Da auf dem Campus Alkoholverbot besteht finden nur selten Partys dort statt. Meist nur spontane, ruhigere Partys. Jedoch beginnen nach der 2. Uni Woche die ganzen Freternity und Sorority Partys (Brüder- und Schwesterschaften), die zahlreich vertreten sind. Diese Partys sind meist in der näheren Umgebung (5km) und beginnen um 22 Uhr und werden in der Regel um 1 von der Polizei aufgelöst, falls dies nicht passiert gehen sie bis keiner mehr kann. Das Rustic Inn ist eine Bar in San Bernardino, welche zu Fuß (30 Minuten) oder mit dem Taxi ($10 eine Fahrt) oder per Auto gut zu erreichen ist. Dort gibt es dienstags Specials wie jedes Bier $2. An dem Tag findet man auch die meisten Studenten dort.

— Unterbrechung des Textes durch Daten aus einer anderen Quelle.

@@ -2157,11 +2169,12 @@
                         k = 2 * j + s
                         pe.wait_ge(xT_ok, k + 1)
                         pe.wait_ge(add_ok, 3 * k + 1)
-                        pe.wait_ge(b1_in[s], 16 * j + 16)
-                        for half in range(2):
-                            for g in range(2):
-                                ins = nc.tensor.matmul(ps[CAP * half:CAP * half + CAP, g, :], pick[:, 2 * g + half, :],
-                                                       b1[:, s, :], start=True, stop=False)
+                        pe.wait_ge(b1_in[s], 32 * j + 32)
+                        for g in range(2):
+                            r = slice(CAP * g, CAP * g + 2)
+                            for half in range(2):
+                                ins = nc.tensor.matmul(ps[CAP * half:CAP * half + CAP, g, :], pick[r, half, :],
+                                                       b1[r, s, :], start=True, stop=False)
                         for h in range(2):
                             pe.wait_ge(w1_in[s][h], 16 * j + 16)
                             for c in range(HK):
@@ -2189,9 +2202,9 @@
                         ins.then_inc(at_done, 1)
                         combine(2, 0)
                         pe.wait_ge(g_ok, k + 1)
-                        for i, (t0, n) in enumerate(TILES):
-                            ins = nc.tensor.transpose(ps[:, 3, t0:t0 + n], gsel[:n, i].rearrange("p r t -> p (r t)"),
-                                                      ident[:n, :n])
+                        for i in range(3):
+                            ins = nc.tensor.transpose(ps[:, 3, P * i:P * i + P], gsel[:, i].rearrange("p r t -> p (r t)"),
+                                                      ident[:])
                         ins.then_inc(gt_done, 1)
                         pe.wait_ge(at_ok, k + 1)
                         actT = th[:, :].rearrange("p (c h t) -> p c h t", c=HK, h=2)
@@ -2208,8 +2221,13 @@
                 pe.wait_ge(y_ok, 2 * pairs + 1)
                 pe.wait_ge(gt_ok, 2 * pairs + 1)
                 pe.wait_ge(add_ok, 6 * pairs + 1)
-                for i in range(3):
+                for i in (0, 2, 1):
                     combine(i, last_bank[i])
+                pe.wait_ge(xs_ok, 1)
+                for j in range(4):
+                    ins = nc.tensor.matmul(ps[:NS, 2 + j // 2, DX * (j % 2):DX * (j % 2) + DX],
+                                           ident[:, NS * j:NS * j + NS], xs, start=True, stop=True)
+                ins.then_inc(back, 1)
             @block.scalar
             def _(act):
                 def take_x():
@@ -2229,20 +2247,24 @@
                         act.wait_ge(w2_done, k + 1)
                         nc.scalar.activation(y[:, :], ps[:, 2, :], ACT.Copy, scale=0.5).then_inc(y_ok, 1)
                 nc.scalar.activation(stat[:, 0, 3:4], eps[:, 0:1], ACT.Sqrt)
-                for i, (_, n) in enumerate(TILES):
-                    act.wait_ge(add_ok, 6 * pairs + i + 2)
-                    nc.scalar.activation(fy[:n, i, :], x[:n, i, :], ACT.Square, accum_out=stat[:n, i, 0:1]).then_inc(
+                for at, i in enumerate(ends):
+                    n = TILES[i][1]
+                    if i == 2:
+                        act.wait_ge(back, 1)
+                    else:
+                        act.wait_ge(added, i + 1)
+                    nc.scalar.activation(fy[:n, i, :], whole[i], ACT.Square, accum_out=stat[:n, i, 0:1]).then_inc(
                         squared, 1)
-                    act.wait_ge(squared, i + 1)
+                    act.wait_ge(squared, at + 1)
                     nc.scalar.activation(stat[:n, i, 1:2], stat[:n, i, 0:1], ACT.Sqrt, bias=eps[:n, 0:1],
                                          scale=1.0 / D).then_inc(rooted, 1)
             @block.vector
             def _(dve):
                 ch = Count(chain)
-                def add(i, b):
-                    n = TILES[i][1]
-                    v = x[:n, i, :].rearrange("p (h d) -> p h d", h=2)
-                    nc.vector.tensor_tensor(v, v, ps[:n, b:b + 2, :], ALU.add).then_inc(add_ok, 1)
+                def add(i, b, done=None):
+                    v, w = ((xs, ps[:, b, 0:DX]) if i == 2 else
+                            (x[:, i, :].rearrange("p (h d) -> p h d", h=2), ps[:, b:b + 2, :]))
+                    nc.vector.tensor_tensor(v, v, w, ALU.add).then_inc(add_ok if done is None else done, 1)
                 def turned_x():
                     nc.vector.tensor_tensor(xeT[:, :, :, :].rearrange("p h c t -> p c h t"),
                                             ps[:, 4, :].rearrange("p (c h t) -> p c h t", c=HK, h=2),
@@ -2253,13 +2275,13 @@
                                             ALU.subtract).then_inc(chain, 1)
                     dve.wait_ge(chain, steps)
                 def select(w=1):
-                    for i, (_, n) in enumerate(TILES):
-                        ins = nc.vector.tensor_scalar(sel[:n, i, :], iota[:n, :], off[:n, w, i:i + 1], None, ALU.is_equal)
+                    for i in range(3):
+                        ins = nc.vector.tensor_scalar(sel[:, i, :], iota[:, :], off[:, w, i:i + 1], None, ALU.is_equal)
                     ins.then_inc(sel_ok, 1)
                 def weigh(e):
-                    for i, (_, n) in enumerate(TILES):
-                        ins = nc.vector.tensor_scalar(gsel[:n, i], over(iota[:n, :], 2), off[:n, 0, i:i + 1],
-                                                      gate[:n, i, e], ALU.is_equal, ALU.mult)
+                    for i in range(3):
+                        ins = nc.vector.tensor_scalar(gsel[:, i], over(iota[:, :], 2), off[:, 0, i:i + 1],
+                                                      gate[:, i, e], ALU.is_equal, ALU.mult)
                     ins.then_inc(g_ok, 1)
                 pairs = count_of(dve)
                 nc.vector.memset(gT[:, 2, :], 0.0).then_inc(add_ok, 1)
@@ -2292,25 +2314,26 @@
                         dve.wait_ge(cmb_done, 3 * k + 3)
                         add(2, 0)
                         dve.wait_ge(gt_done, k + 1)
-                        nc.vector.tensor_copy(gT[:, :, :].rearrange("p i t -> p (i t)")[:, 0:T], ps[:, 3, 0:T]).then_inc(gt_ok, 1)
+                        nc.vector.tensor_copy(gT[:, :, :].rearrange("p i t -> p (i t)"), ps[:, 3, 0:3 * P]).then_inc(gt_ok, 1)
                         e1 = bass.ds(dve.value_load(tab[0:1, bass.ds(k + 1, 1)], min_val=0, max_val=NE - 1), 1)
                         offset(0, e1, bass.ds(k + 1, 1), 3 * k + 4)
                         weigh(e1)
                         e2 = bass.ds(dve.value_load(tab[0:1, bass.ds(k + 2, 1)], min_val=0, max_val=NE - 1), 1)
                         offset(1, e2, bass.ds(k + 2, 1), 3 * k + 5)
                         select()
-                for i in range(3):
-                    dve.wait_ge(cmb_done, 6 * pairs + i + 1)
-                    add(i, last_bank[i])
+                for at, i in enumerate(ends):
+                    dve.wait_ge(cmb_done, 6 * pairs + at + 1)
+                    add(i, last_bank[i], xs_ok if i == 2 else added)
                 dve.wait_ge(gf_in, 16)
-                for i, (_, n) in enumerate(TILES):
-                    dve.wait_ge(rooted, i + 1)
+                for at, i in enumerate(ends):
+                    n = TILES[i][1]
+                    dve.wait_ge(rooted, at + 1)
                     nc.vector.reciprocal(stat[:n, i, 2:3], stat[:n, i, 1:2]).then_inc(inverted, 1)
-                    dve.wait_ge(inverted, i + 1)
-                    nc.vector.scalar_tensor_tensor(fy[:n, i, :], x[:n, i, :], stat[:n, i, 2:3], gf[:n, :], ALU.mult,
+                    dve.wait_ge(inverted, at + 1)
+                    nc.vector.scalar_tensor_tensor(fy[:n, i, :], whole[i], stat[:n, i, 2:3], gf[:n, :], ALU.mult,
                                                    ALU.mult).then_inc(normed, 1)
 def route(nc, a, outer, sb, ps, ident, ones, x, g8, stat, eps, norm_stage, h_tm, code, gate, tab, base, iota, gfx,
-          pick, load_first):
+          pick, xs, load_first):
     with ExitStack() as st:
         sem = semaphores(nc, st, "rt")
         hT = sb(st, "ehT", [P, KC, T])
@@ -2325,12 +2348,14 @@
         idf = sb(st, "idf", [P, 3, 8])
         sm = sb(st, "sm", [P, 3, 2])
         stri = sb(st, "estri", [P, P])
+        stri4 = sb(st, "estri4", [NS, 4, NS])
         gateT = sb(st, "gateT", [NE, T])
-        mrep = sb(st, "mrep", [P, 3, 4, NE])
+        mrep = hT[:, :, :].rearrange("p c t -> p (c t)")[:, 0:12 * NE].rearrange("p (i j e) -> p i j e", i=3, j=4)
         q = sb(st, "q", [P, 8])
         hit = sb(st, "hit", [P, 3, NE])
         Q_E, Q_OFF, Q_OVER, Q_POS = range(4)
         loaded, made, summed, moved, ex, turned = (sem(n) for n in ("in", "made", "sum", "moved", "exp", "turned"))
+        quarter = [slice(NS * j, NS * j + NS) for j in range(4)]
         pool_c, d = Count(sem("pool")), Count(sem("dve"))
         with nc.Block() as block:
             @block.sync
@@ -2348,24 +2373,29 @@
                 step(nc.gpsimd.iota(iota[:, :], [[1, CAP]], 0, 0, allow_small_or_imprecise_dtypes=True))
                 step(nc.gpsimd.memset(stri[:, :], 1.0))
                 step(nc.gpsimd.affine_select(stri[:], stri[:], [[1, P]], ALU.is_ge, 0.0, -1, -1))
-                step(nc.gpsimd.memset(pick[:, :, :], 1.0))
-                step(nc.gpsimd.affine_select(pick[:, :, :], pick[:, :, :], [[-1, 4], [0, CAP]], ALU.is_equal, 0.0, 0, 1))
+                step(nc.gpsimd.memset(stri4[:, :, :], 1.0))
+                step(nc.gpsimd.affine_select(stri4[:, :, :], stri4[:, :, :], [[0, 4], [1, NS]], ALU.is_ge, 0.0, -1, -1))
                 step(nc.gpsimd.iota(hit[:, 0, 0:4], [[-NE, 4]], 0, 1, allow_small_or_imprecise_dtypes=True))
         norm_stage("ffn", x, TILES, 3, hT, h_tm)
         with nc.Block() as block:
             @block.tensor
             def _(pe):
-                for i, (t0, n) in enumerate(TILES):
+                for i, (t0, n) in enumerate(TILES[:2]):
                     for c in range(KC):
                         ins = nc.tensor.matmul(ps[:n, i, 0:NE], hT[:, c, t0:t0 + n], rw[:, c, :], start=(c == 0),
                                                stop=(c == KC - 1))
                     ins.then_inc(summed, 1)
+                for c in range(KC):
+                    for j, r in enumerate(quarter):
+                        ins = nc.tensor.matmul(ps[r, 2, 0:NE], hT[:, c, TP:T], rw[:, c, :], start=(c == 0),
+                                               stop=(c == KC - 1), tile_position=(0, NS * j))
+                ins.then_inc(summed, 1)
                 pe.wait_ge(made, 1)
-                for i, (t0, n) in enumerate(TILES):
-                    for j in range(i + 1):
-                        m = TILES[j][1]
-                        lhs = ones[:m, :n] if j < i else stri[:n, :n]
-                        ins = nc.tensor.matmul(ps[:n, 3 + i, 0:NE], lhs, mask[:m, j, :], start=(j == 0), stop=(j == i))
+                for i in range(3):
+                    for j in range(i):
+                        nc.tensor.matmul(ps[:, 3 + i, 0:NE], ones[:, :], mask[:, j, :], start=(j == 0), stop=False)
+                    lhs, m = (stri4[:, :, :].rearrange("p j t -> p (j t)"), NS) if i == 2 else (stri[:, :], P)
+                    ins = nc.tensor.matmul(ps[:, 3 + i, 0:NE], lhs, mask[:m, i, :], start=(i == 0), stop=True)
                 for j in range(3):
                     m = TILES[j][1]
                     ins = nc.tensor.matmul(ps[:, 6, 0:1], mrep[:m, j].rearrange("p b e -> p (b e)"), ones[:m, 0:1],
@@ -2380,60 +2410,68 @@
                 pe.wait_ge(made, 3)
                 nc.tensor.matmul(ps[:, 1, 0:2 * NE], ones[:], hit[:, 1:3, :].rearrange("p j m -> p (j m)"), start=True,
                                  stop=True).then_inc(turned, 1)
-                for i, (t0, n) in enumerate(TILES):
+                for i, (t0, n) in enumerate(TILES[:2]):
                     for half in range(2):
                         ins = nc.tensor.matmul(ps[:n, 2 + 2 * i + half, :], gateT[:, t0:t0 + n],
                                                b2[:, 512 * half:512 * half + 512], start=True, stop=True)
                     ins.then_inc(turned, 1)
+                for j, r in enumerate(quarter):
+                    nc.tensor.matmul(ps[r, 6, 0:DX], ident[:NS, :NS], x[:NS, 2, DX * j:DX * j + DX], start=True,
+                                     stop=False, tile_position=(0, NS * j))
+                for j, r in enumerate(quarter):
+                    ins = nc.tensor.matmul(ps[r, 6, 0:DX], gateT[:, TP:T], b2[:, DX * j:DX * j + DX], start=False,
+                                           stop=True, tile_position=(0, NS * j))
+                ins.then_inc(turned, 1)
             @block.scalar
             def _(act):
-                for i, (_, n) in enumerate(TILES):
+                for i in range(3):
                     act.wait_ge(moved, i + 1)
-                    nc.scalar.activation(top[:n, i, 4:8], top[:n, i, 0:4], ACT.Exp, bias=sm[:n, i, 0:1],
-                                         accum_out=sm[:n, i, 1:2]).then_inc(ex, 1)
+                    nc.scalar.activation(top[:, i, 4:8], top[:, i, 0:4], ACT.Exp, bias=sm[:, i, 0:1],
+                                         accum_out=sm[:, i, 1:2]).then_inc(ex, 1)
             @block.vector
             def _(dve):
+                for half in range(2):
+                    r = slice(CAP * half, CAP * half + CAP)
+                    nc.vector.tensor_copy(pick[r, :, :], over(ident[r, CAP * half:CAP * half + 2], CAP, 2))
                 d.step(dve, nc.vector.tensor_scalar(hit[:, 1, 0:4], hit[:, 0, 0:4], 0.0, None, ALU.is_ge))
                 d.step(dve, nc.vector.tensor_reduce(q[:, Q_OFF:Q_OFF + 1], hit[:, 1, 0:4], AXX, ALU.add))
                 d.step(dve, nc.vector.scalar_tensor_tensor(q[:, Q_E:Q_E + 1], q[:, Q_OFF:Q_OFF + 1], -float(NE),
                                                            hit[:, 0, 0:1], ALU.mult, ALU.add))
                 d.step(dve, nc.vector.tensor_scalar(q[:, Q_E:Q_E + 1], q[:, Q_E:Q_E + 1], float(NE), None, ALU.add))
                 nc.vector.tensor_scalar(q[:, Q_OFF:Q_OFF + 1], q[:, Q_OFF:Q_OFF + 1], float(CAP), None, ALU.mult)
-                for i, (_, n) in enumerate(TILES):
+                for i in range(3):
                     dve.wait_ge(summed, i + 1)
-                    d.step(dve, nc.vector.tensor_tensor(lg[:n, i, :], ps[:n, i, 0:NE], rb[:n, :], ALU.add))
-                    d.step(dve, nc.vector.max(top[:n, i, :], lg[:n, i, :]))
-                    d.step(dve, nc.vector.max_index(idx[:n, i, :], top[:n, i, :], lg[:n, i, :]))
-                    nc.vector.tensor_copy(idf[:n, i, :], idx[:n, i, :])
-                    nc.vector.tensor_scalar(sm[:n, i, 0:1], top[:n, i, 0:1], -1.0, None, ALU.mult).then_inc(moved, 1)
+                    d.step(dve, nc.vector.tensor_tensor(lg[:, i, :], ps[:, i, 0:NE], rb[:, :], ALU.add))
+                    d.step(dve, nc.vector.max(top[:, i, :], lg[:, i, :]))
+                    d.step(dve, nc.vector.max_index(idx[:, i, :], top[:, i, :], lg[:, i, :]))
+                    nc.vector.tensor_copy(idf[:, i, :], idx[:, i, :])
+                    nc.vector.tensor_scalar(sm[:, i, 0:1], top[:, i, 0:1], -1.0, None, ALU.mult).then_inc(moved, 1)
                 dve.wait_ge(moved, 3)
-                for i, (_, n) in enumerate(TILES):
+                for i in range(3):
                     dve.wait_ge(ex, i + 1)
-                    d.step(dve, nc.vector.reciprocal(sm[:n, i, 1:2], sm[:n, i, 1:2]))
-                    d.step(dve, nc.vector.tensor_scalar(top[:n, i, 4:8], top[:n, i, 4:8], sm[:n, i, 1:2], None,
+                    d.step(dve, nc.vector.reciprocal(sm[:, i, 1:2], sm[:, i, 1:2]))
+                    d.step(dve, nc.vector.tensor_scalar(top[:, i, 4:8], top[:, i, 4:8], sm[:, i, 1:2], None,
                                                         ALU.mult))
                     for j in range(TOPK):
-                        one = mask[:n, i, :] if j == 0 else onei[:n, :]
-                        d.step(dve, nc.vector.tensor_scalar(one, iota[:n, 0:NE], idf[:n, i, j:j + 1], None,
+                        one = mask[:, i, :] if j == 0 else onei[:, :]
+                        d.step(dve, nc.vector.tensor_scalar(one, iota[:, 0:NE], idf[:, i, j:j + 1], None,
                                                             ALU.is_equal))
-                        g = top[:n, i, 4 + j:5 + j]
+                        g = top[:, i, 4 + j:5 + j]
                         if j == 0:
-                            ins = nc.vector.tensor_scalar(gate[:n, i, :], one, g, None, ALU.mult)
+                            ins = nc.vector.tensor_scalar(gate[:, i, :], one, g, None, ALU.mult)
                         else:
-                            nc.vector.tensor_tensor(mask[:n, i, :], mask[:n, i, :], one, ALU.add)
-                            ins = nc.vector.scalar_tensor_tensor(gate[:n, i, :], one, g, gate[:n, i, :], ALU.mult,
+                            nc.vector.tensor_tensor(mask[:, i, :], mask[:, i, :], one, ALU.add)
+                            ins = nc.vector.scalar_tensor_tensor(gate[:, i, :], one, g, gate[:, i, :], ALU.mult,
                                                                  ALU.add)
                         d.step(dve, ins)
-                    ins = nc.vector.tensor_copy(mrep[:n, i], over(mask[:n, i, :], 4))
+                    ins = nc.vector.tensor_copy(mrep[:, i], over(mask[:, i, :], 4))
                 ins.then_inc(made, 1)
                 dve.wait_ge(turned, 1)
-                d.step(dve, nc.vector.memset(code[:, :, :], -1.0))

Der beste Ort für Party ist natürlich Las Vegas, wo man mindestens einmal für ein Wochenende hinfahren sollte. Es ist sehr teuer, aber es lohnt sich. Zu empfehlen ist auch San Diego oder Los Angeles. In LA hab ich gehört, dass Hollywood eine gute Adresse sein soll zum Feiern, war jedoch selbst nicht dort.